We perform two- to four- class AD classification using T1-weighted MRI input. The two-class AD classification results is shown in Table 1. The CNN approach in [6] report better performance on the two-class AD/CN classification, and GANDALF show similar performance to pix2pix + CNN method. We suspect this may be because AD vs. CN is more clearly visible than AD/MCI/CN or AD/LMCI/EMCI/CN on MRI, so a deep CNN with good hyper-parameter set can provide better result and PET plays a rather limited role for the diagnosis. We did not conduct a thorough hyper-parameter search for GANDALF in this study.

Table 1. Comparison of MRI-based AD diagnosis for AD vs. CN binary classification. CNN based method  [6] reports best performance which may indicate using PET and synthesized PET is more useful for early AD diagnosis.

Results of the three-class AD/MCI/CN classification task are shown in Table 2. We achieve state-of-the-art performance on the three-class classification compared to the prior works using T1-weighted MRI input. MCI may show more subtle difference on the MRI compared to the AD as can be seen in Fig. 1. This, and the consistent better performance of the generative methods compared to the prior works could indicate that an additional training of synthesizing PET can help achieving better performance for early AD diagnosis.

Table 2. MRI-based AD diagnosis for AD/MCI/CN three-class classification. Better performance shown by generative methods may suggest additional training to generate synthesized PET can be promising for early diagnosis of AD using MRI.

Lastly, four-class classification of AD/LMCI/EMCI/CN results are shown in Table 3. We show a meaningful first result on classifying early-MCI and late-MCI from CN and AD, a promising first step for early AD diagnosis using T1-weighted MRI. Our proposed GANDALF method also shows improved performance compared to the pix2pix + CNN method. Towards the end of the GANDALF training, the entire network acts as a classification network with T1-weighted MRI input. Finding a better/deeper classifier/discriminator architecture could improve the final classification performance. However this should be balanced with the generator architecture/depth for the GAN training with the minimax objective. A thorough hyper-parameter search could also improve the final performance.

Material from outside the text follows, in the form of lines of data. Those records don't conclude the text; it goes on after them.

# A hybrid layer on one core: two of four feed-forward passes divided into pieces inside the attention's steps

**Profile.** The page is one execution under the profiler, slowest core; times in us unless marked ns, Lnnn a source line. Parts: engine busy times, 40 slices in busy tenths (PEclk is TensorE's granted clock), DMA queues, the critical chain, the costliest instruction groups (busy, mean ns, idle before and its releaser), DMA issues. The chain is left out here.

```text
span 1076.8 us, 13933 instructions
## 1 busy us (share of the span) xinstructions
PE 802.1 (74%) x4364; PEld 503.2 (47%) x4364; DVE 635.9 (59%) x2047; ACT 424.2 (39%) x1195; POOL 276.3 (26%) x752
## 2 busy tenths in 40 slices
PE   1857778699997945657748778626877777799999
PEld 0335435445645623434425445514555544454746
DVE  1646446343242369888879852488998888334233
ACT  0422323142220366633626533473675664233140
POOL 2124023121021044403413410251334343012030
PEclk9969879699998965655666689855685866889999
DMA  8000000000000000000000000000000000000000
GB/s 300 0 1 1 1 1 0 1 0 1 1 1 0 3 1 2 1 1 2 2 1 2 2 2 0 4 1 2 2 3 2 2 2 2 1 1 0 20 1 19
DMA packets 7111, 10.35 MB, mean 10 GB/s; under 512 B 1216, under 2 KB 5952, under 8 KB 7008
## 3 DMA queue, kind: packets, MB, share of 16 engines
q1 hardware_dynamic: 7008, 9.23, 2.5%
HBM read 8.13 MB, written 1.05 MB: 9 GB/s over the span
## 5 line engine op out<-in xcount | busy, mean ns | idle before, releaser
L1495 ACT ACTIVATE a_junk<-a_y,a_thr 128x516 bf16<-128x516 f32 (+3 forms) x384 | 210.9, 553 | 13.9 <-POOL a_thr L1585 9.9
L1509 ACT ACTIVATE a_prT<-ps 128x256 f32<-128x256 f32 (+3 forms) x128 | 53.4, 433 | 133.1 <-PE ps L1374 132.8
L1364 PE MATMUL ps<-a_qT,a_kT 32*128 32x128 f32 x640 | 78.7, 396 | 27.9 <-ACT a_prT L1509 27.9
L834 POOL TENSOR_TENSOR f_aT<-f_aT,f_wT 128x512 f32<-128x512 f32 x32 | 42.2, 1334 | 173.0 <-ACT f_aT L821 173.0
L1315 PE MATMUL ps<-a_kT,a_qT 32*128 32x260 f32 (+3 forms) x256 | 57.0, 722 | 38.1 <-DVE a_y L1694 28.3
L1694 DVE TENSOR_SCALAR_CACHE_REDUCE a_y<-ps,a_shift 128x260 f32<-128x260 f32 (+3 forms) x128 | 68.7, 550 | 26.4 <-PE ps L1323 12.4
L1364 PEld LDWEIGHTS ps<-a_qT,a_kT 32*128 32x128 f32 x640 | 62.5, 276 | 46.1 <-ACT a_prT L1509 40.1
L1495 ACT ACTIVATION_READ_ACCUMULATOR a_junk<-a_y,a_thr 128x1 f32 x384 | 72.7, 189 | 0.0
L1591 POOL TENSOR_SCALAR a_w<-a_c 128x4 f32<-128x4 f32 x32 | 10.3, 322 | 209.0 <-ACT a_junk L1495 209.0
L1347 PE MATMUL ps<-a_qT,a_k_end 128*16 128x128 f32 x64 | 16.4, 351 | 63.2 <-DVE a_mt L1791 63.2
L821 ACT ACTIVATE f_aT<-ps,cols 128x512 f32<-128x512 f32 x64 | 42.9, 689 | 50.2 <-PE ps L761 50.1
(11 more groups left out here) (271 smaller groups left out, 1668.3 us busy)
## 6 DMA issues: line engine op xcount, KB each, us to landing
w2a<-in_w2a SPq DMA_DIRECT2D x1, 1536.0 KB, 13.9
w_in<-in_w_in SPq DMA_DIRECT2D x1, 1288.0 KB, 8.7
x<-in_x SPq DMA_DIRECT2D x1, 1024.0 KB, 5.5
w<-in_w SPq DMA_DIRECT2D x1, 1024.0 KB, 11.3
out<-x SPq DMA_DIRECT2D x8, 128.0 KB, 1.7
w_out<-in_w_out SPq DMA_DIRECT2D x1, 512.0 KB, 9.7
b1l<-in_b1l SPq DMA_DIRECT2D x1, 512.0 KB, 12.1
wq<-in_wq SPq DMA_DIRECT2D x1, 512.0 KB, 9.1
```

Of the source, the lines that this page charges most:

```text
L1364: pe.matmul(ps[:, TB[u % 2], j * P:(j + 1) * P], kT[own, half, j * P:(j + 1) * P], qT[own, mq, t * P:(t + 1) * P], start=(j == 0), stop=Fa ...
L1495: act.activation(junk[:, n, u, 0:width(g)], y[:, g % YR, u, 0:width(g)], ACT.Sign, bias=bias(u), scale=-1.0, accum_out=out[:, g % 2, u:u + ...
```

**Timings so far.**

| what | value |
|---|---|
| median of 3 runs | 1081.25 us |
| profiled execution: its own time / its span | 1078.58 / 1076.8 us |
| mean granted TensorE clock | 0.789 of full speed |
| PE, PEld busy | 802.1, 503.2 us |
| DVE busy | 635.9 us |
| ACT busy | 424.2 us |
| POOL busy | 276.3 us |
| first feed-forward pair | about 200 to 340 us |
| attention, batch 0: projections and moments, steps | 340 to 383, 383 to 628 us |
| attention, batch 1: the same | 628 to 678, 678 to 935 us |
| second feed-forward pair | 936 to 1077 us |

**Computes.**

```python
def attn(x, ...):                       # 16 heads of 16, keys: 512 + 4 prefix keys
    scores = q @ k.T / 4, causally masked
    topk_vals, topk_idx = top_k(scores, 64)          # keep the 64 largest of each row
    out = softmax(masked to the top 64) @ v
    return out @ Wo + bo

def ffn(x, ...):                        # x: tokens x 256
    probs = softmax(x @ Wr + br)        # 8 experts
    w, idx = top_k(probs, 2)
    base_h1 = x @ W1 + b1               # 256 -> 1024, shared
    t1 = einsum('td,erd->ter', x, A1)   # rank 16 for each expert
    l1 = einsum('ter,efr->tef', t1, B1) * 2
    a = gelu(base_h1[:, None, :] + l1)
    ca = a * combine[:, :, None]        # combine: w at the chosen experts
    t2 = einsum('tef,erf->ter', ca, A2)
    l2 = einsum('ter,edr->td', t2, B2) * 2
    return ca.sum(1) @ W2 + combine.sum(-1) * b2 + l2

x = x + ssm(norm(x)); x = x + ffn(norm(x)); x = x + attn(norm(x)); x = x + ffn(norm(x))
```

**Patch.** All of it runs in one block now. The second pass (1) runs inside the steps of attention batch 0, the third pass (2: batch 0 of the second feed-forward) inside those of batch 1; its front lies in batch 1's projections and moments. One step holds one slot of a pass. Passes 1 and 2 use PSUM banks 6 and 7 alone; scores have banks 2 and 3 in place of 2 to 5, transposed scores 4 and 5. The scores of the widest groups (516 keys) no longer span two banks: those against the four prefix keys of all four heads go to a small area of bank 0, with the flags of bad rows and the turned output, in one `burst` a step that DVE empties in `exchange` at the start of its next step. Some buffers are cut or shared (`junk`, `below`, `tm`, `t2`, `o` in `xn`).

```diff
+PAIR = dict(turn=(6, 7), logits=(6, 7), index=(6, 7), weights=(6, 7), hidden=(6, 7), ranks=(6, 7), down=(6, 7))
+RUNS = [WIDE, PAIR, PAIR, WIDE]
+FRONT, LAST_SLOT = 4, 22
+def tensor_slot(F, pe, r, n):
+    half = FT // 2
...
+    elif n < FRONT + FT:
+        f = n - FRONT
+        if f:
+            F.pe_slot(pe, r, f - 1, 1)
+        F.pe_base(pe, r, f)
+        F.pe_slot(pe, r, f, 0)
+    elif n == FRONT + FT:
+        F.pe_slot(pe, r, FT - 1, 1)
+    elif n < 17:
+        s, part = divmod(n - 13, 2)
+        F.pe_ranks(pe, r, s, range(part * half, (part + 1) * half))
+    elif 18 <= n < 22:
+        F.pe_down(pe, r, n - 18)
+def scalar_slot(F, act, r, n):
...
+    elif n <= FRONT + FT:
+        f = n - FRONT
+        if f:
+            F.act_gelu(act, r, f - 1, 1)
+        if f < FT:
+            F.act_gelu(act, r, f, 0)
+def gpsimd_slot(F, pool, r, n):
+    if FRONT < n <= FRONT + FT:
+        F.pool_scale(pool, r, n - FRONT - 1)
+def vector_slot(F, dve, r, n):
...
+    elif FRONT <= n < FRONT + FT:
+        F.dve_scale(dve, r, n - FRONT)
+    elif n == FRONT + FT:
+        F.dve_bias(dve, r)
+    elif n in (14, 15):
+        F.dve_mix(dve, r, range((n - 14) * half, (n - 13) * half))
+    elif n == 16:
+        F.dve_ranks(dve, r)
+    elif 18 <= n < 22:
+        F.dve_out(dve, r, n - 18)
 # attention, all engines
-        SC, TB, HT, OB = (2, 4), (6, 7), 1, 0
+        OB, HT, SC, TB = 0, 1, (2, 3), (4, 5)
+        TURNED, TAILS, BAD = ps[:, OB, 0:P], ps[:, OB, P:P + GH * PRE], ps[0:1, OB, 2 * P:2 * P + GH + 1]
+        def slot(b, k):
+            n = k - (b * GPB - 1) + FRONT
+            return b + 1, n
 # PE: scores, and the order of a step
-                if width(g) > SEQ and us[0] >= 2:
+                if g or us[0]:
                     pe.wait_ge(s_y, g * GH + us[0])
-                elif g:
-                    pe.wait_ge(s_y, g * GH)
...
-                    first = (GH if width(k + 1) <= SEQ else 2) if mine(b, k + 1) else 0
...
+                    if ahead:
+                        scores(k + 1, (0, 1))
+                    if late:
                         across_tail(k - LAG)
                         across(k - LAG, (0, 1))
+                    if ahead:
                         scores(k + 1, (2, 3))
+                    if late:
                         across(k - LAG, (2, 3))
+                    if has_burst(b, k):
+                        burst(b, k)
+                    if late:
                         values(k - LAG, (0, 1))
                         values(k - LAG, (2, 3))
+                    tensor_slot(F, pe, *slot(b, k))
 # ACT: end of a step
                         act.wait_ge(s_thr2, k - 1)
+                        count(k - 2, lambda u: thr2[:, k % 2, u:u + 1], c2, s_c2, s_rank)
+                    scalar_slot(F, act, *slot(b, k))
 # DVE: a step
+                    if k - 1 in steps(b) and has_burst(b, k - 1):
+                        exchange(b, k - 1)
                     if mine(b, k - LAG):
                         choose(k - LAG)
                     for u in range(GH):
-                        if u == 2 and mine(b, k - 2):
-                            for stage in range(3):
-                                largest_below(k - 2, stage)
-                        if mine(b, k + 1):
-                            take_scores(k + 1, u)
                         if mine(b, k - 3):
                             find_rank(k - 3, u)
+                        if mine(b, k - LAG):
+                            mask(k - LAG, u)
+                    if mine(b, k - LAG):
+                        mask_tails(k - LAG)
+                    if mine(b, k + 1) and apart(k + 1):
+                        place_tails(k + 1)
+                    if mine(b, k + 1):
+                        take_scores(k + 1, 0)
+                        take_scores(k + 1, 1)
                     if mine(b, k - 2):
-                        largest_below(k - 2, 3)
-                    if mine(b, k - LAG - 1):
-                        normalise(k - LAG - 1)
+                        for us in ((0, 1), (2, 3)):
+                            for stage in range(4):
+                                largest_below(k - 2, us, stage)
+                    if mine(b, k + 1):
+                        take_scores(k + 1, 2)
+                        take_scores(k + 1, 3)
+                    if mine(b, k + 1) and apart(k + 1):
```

Table 3. MRI-based AD diagnosis for AD/LMCI/EMCI/CN four-class classification. We show meaningful result that can be promising for early diagnosis on AD using T1-weighted MRI input.

5 Conclusion

Early diagnosis and intervention of Alzheimer’s disease (AD) can significantly slow the progression of the disease and improve patients’ condition and the life quality of the patient and their caregivers. PET imaging can provide great insight for early diagnosis of AD, however, it is rarely available outside of research environments. Earlier works on MRI-based AD diagnosis use conditional generative adversarial networks (GAN) to synthesize PET from MRI, and subsequently use the generated PET for AD diagnosis.

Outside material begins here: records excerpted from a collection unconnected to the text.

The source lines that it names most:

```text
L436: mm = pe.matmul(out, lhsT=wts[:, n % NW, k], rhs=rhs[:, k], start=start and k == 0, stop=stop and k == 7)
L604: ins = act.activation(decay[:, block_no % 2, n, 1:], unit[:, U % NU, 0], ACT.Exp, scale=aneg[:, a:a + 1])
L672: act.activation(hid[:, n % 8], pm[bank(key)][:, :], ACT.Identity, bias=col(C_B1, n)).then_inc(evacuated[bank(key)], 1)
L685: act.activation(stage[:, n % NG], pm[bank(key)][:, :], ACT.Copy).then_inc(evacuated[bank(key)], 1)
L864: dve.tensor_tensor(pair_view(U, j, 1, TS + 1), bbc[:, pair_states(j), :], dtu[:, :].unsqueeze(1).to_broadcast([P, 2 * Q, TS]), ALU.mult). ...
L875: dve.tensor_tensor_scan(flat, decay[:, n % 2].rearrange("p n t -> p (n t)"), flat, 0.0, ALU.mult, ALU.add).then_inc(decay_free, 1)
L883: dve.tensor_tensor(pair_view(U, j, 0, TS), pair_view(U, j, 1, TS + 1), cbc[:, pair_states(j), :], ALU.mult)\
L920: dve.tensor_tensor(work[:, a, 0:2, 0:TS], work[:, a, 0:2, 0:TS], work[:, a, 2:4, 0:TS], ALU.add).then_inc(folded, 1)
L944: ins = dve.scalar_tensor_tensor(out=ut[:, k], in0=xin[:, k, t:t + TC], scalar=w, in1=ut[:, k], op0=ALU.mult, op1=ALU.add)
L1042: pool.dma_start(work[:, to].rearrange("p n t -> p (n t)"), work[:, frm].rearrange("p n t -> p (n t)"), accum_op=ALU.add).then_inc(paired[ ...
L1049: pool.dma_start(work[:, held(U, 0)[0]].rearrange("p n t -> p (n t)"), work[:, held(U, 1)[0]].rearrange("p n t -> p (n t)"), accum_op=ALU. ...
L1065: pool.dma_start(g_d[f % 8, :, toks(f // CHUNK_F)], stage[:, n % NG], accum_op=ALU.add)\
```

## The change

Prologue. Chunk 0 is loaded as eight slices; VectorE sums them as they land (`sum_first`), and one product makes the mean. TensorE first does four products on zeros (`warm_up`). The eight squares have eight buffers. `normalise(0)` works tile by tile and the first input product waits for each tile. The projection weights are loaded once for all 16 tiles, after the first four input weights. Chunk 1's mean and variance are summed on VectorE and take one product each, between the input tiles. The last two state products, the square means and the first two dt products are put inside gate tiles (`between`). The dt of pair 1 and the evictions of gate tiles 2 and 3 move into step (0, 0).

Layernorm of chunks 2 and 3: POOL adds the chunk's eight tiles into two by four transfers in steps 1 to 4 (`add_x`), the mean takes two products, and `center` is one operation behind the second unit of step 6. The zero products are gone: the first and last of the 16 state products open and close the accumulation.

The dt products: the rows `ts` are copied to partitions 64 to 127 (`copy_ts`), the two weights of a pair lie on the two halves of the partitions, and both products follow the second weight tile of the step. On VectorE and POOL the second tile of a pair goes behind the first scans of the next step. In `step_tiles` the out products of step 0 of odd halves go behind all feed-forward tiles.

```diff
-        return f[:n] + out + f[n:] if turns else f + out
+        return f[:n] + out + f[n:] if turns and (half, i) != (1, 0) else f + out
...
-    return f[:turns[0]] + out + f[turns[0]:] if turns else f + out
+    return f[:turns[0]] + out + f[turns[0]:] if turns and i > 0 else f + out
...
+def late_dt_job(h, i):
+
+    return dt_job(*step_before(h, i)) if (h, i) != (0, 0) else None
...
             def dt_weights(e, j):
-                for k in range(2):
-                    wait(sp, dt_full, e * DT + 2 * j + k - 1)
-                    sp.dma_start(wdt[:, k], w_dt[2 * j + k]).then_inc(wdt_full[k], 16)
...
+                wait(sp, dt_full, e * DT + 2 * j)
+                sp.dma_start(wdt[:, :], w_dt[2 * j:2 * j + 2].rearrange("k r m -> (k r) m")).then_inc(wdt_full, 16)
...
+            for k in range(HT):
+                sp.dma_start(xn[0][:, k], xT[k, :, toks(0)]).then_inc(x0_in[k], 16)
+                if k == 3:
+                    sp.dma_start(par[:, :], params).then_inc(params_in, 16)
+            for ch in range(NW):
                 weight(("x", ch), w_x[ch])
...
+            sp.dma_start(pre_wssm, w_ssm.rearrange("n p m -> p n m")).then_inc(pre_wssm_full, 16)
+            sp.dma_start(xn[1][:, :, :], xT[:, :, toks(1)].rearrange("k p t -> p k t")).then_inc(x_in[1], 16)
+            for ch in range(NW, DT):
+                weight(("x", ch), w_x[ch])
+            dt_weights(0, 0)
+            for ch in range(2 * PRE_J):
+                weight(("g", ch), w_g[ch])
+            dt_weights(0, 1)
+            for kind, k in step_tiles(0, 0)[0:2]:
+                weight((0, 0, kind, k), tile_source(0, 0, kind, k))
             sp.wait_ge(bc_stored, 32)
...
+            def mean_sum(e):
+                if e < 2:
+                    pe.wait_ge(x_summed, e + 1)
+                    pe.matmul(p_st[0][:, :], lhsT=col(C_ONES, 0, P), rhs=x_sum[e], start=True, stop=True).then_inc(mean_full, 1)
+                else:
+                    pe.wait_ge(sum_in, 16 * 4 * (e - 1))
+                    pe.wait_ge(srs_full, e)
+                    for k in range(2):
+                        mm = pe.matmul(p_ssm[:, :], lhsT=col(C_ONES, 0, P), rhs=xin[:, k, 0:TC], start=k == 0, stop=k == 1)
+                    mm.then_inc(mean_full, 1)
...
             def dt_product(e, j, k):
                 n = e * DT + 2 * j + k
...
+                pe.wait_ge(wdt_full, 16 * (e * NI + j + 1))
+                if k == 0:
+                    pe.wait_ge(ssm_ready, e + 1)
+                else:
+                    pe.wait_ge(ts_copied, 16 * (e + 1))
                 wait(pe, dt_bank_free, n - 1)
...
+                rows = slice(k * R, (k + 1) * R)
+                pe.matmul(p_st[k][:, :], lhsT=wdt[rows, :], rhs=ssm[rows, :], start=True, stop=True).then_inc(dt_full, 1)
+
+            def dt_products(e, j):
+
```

We propose a network where AD diagnosis end-goal is incorporated into the MRI-PET synthesis and trained end-to-end, instead of first synthesizing PET and then use it for AD diagnosis. Furthermore, we suggest a training scheme to stabilize the GAN training. We achieve state-of-the-art MRI-based AD diagnosis for three-class AD classification of AD/MCI/CN. We also achieve the first meaningful result on four-class (AD/LMCI/EMCI/CN) classification that can be promising for early diagnosis of AD based on MRI, to the best of our knowledge.